Герцогиня улыбнулась.
— Дрого, ты гений! Я поняла твой замысел. Ничто не сможет разжечь любопытство людей больше, чем известие о том, что, во-первых, у Луизы есть дочь, и, во-вторых, я покровительствую ей и она живет в твоем доме.
— Именно так, — согласился маркиз.
— А разве… в свете до сих пор помнят тот скандал, который устроила мама… сбежав из-под венца? — запинаясь, спросила Ула. — Я думала, все это в прошлом.
— Нет, все будут заинтригованы и зачарованы. К тому же, как можно не восхищаться женщиной, осмелившейся совершить такой поступок! — решительно произнесла герцогиня.
— Дядя Лайонел будет… в ужасе! — пробормотала Ула.
— Надеюсь! — сказал маркиз. — Должен заметить, что, чем в больший ужас он придет, тем сильнее я обрадуюсь!
Он остановился, затем, заглянув во встревоженные глаза Улы, добавил:
— Вам первым делом необходимо забыть, что вам пришлось испытать по вине ваших жестоких родственников. Для вас, Ула, начинается новая жизнь, которая, надеюсь, вам придется по душе.
— Жаль только… что мама… не может выразить вам благодарность… как пытаюсь сделать… я, — сказала Ула. — Мне кажется… что я сплю… а утром… проснусь снова в Чессингтон-холле.

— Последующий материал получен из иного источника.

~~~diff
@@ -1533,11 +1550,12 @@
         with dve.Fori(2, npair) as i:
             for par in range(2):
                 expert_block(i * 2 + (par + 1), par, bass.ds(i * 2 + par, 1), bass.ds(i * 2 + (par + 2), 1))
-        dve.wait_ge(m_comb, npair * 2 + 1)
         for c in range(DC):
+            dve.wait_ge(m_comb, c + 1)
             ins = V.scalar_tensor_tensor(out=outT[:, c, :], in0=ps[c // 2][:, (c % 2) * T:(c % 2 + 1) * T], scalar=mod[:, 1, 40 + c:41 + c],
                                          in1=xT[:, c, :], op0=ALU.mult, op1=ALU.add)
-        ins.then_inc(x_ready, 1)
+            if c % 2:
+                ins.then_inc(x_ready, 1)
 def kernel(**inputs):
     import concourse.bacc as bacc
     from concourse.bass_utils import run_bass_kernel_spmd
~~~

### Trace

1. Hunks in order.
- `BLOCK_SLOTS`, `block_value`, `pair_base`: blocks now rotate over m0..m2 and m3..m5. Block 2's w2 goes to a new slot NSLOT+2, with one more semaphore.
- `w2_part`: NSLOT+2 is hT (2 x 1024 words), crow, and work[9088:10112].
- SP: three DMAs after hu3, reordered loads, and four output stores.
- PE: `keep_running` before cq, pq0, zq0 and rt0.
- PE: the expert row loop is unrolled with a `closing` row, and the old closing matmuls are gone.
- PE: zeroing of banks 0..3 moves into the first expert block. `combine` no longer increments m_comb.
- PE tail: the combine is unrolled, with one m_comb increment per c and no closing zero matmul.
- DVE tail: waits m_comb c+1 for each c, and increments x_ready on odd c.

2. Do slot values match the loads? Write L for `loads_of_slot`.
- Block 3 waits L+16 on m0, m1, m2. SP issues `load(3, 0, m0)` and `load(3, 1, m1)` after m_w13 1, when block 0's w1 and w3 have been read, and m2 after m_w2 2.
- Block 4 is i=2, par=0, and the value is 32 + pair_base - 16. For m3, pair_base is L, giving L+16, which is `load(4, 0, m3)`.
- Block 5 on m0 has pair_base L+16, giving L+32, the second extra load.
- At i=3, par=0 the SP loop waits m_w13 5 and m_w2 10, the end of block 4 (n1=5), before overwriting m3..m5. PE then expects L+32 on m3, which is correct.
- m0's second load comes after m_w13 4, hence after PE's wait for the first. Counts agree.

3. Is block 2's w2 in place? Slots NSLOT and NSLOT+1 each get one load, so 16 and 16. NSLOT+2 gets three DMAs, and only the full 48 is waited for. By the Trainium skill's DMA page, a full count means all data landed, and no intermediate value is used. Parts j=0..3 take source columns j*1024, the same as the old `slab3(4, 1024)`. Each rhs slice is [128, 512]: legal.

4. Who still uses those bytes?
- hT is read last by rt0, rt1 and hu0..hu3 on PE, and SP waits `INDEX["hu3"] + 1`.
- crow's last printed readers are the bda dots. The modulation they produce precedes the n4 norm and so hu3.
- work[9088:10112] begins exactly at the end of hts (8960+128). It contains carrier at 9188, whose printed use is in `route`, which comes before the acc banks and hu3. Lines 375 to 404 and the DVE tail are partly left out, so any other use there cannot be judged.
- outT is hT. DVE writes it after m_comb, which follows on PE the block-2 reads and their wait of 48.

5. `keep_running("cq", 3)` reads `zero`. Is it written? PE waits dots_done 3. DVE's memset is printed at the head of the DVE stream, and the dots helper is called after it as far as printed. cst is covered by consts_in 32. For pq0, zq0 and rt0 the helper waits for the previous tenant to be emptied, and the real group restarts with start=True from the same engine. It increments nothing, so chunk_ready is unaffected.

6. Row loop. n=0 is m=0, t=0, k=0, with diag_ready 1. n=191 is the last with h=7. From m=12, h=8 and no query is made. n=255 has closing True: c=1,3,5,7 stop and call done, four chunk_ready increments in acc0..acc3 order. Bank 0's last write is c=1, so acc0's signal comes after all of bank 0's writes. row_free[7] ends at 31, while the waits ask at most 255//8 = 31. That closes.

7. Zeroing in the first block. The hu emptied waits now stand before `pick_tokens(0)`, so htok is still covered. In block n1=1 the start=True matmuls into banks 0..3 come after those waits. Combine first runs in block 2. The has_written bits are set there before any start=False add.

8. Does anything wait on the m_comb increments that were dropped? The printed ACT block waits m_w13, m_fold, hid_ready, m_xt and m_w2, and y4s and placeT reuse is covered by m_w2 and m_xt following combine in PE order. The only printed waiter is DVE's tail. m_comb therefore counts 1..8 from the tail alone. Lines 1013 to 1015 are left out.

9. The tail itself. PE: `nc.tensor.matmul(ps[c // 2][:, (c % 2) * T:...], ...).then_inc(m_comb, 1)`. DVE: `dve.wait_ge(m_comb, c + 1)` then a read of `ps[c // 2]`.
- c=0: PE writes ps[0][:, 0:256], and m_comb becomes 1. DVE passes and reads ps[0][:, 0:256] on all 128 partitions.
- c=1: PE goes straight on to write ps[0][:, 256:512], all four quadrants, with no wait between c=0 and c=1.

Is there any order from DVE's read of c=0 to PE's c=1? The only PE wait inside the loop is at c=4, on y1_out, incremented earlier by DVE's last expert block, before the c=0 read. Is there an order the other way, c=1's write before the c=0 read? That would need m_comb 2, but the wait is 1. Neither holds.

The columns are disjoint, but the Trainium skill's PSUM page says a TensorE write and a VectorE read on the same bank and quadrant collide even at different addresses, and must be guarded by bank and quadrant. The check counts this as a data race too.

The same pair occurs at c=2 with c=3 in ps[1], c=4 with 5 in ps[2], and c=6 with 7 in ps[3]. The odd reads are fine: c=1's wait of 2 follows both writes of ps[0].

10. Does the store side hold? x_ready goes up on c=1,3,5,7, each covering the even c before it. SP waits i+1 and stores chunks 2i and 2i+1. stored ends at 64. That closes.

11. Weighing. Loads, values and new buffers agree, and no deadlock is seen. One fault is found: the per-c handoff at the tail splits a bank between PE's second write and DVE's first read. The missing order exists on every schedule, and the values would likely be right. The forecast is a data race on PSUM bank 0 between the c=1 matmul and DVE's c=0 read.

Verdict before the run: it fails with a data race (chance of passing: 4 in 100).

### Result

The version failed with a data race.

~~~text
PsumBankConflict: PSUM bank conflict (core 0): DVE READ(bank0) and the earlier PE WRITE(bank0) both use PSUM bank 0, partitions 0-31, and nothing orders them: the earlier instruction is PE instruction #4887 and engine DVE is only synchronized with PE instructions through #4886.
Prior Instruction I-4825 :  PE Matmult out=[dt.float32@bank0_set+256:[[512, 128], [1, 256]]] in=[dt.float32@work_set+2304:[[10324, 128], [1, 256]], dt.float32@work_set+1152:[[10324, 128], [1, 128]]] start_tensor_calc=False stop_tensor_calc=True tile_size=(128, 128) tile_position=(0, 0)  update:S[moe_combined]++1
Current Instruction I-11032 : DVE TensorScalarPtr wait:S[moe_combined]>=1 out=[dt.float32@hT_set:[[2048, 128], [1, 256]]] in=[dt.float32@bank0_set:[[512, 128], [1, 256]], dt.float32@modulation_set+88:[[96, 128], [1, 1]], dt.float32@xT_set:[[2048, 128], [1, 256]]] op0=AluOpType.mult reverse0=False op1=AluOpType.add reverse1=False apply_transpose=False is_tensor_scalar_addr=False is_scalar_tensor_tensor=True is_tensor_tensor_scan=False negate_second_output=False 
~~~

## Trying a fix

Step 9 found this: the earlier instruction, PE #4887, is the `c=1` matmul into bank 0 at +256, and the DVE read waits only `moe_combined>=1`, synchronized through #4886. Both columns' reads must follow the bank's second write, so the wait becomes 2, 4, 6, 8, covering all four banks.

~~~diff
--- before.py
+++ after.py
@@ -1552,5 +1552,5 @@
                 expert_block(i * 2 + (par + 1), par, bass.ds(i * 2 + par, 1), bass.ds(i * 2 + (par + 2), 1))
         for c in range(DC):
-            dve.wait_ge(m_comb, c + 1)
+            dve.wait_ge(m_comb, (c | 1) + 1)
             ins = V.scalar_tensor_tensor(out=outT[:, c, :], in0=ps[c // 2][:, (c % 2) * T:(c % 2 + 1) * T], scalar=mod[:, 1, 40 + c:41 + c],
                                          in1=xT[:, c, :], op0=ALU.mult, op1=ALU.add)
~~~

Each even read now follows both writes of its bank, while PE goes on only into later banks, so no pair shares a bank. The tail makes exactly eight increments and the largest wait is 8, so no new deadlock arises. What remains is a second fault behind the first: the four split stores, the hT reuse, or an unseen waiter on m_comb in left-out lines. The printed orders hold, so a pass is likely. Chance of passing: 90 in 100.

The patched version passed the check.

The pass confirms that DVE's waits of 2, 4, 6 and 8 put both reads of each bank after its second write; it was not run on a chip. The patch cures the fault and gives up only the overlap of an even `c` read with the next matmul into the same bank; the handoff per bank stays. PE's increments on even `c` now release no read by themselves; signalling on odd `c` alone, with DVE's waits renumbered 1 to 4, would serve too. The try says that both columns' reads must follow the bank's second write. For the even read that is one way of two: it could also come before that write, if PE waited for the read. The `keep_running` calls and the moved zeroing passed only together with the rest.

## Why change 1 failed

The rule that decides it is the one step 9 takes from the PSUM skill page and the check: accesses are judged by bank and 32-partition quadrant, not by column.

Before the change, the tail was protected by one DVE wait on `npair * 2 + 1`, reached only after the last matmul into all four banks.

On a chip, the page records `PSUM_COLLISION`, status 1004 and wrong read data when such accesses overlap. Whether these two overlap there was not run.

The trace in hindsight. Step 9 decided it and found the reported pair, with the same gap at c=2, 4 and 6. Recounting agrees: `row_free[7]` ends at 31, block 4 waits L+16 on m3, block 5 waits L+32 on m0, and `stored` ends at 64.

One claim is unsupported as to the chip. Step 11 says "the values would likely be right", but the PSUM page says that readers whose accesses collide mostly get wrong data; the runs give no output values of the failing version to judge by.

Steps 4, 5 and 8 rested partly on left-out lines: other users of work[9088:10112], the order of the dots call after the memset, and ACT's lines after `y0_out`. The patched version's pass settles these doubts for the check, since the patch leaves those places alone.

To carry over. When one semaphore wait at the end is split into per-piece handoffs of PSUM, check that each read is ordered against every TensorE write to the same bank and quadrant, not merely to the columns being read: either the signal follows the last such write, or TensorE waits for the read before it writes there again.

Ее слова заставили герцогиню рассмеяться, но девушка снова едва сдерживала навернувшиеся на глаза слезы.
Ула направилась наверх, чтобы принять перед ужином ванну, а герцогиня стала готовиться ко сну.
— Мне необходимо хорошенько отдохнуть, дитя мое, — сказала она, — так как скоро мы окунемся в море балов, приемов и обедов, устраиваемых для вас, и я намерена наслаждаться каждым мгновением этих развлечений и принимать все приглашения, которые, уверена, дождем хлынут на вас.
Ула рассмеялась, а герцогиня, залюбовавшись ее нежным личиком, добавила:
— Положитесь во всем на Дрого. Он любит бросать вызов и с огромным наслаждением разрабатывает стратегические планы предстоящих кампаний, словно истинный полководец. От нас требуется лишь в точности выполнять его приказания.
— Вы оба так добры ко мне, — сказала Ула. — Вчера вечером я засыпала вся в слезах, потому что дядя Лайонел снова ударил меня, а Сара таскала за волосы. Я… я хотела умереть… но сейчас я хочу жить, потому что… все так… замечательно!
— Отныне жизнь вы будете видеть только в таком свете!
Улыбнувшись, герцогиня удалилась в свою спальню.
Маркиз перед тем, как спуститься К ужину, заглянул к бабушке.
Герцогиня, седовласая и величественная, возлежала на кружевных подушках. Пышные волосы ее выбивались из-под изящного кружевного чепца, а тонкие пальцы едва виднелись под кружевами шелковой ночной рубашки.
Герцогиня с удовлетворением оглядела своего внука.
В вечернем костюме маркиз выглядел очень элегантным.
Вместо коротких штанов и шелковых чулок на нем были надеты узкие черные брюки дудочкой, введенные в моду принцем-регентом. Шейный платок был завязан с особой тщательностью, а в сюртуке с длинными шелковыми фалдами чувствовалась рука настоящего мастера.